Bill Martin and Phil Coulter in 1963. Photograph: Bob Baker/Redferns/Getty
Dorothy also encouraged Sharon Osbourne when, with her late husband Ozzy as her first client, she set off on a career in music management. “Everything about her was glamorous,” said Osbourne of Dorothy in her own autobiography. “In many ways you could say that she changed my life.”
In later years the Solomons ran art galleries in Dublin and London and also were involved in horse breeding and horse racing. Dorothy also managed the Scottish singer Lena Zavaroni who, as a 10-year-old in 1974, had a huge hit with Ma! (He’s Making Eyes at Me).
Zavaroni suffered from anorexia and depression and died penniless in 1999 aged just 35. In recent years there was some criticism that the managerial style of the Solomons may have contributed to Zavaroni’s illness but Dec Cluskey of The Bachelors rejected this claim, saying: “Dorothy and Philip adored Lena and treated her like the child they never had and Lena loved them to bits.”

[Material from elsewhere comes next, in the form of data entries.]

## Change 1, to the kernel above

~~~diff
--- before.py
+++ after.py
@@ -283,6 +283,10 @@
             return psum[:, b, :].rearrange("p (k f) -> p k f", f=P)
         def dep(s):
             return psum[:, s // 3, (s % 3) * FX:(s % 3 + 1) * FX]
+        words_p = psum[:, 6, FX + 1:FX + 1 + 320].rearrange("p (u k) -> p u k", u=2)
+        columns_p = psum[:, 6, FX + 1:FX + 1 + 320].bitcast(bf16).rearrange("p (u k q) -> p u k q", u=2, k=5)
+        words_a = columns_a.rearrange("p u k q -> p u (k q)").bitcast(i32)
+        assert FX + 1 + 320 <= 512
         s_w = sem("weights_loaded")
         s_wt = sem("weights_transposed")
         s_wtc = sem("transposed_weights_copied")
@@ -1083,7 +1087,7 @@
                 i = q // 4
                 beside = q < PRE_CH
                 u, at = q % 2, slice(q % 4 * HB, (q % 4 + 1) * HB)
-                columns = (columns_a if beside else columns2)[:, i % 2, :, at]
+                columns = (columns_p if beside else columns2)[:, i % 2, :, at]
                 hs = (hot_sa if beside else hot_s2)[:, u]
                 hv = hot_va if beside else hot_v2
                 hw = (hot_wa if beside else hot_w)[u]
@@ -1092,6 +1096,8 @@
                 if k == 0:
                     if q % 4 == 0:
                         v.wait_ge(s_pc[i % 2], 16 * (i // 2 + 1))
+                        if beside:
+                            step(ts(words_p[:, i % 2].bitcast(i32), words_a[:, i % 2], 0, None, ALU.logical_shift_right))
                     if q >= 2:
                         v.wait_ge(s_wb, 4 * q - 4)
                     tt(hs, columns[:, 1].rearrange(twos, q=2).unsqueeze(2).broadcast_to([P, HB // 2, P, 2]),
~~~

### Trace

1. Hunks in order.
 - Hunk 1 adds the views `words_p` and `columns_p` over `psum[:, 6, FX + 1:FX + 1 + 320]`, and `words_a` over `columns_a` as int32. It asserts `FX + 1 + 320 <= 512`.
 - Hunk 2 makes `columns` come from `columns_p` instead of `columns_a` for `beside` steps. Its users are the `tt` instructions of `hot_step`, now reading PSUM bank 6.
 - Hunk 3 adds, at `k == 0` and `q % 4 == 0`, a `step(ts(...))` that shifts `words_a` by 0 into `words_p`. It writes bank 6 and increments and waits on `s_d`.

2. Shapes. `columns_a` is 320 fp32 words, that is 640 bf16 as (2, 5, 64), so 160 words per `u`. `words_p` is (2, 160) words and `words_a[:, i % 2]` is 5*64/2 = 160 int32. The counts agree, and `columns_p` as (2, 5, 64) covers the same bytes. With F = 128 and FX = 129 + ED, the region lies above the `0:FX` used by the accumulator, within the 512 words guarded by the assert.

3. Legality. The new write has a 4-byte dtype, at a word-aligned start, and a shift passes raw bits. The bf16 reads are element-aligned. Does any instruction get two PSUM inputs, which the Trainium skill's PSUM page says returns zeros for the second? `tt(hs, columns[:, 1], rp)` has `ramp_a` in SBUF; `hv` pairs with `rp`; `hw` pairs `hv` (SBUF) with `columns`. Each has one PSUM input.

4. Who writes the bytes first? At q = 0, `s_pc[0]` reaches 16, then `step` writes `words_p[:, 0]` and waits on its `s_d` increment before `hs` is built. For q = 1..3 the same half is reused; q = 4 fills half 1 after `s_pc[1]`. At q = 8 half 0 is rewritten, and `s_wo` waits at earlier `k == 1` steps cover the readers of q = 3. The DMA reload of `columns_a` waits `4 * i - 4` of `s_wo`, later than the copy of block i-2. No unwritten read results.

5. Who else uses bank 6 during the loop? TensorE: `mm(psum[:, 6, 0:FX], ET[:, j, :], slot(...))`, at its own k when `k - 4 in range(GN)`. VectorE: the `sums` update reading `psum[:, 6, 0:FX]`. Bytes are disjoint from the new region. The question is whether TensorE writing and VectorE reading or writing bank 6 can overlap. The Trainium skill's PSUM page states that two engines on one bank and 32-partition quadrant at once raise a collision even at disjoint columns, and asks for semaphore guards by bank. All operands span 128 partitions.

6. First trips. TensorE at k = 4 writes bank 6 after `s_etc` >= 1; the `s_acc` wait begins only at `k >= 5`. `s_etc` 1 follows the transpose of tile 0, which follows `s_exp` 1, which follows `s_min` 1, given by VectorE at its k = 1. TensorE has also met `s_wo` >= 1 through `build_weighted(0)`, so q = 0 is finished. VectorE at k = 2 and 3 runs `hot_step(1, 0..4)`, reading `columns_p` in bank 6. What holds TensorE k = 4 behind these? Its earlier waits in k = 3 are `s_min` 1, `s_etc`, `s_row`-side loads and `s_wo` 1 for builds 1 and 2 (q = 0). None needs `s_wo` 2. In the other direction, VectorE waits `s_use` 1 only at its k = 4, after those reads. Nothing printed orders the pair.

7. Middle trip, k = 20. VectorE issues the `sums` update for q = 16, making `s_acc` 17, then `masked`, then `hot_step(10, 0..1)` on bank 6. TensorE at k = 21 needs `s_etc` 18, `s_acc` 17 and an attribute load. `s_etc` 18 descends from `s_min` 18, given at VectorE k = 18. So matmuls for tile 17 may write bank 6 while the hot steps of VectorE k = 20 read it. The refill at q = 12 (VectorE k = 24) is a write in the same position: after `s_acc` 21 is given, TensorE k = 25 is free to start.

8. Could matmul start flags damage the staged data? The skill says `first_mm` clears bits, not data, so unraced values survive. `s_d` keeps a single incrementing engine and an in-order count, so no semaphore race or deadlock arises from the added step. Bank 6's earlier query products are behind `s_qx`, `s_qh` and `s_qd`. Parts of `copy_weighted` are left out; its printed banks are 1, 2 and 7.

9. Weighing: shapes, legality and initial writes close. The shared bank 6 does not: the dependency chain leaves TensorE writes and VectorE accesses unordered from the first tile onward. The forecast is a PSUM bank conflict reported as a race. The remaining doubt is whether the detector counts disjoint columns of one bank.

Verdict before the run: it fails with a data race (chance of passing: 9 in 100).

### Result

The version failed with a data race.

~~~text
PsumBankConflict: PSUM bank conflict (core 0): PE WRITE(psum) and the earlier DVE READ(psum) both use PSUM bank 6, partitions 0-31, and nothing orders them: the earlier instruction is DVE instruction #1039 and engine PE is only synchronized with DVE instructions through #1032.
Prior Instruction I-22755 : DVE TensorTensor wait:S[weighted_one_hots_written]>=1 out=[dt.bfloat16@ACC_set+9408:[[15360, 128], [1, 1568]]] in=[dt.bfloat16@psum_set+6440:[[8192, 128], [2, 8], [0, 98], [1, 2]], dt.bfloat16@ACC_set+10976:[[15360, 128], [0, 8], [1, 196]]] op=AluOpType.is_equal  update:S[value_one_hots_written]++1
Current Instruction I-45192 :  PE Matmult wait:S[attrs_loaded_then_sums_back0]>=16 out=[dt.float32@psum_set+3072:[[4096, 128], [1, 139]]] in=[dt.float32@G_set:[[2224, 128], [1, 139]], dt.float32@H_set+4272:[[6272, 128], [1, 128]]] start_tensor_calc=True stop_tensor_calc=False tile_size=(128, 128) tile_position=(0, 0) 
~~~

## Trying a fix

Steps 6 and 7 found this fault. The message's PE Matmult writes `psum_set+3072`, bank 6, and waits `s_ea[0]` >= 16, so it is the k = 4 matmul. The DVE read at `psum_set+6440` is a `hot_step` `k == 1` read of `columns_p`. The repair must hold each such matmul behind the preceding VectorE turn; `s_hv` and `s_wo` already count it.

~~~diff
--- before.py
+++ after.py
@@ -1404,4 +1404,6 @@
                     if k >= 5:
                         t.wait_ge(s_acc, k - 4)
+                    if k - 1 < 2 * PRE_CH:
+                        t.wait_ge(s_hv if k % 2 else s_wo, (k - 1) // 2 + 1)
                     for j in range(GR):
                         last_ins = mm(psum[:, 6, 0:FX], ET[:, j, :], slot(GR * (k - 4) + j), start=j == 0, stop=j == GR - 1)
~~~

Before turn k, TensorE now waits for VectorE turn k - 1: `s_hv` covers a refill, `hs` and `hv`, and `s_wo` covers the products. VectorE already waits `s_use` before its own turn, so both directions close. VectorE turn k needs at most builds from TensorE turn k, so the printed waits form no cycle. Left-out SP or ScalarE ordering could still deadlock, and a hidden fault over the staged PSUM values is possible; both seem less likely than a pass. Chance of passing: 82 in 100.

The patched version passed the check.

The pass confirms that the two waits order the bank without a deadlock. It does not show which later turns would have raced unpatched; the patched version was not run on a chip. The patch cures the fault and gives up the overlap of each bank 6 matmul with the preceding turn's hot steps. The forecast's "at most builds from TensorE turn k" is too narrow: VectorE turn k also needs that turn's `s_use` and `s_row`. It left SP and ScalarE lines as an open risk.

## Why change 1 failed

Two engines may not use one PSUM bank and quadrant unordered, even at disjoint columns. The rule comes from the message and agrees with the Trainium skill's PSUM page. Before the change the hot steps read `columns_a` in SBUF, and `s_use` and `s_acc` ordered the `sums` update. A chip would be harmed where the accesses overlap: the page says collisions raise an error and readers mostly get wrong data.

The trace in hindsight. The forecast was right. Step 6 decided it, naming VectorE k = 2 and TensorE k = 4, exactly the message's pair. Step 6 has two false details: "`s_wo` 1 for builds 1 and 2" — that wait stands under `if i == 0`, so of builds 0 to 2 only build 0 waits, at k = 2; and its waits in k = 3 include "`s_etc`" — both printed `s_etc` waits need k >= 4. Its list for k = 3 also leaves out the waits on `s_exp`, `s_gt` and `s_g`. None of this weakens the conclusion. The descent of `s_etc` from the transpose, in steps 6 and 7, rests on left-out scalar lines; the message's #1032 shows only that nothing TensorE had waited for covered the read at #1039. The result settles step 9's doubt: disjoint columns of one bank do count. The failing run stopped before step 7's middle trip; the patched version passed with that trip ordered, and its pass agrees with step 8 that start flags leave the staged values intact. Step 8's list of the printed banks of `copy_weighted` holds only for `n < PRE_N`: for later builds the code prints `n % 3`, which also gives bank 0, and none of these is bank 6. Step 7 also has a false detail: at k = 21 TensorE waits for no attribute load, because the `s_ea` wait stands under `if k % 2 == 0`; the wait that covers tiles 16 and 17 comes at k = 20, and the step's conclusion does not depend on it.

Lena Zavaroni and Frank Sinatra
The Solomons retired to live in Bournemouth. Philip died in 2011 aged 86. Dec Cluskey, who remained close friends with the Solomons and is one of the executors of Dorothy’s will, said she was an absolute “equal partner” with Philip.
He described her as a larger-than-life, formidable woman whose opening line when meeting clients and friends invariably was, “Now listen here, darling …”
“You didn’t argue with Dorothy – nobody argued with Dorothy,” said Cluskey. “She was always giving instructions, but with a twinkle in her eye. She was a fearsome, funny, generous, stylish woman and there are a lot of artists, many of them Irish, who have a lot to be thankful for, for what Dorothy and Philip did for them.”
The couple had no children. She is survived by her sisters, Brenda, Jenny and Elizabeth, nieces, nephews and friends.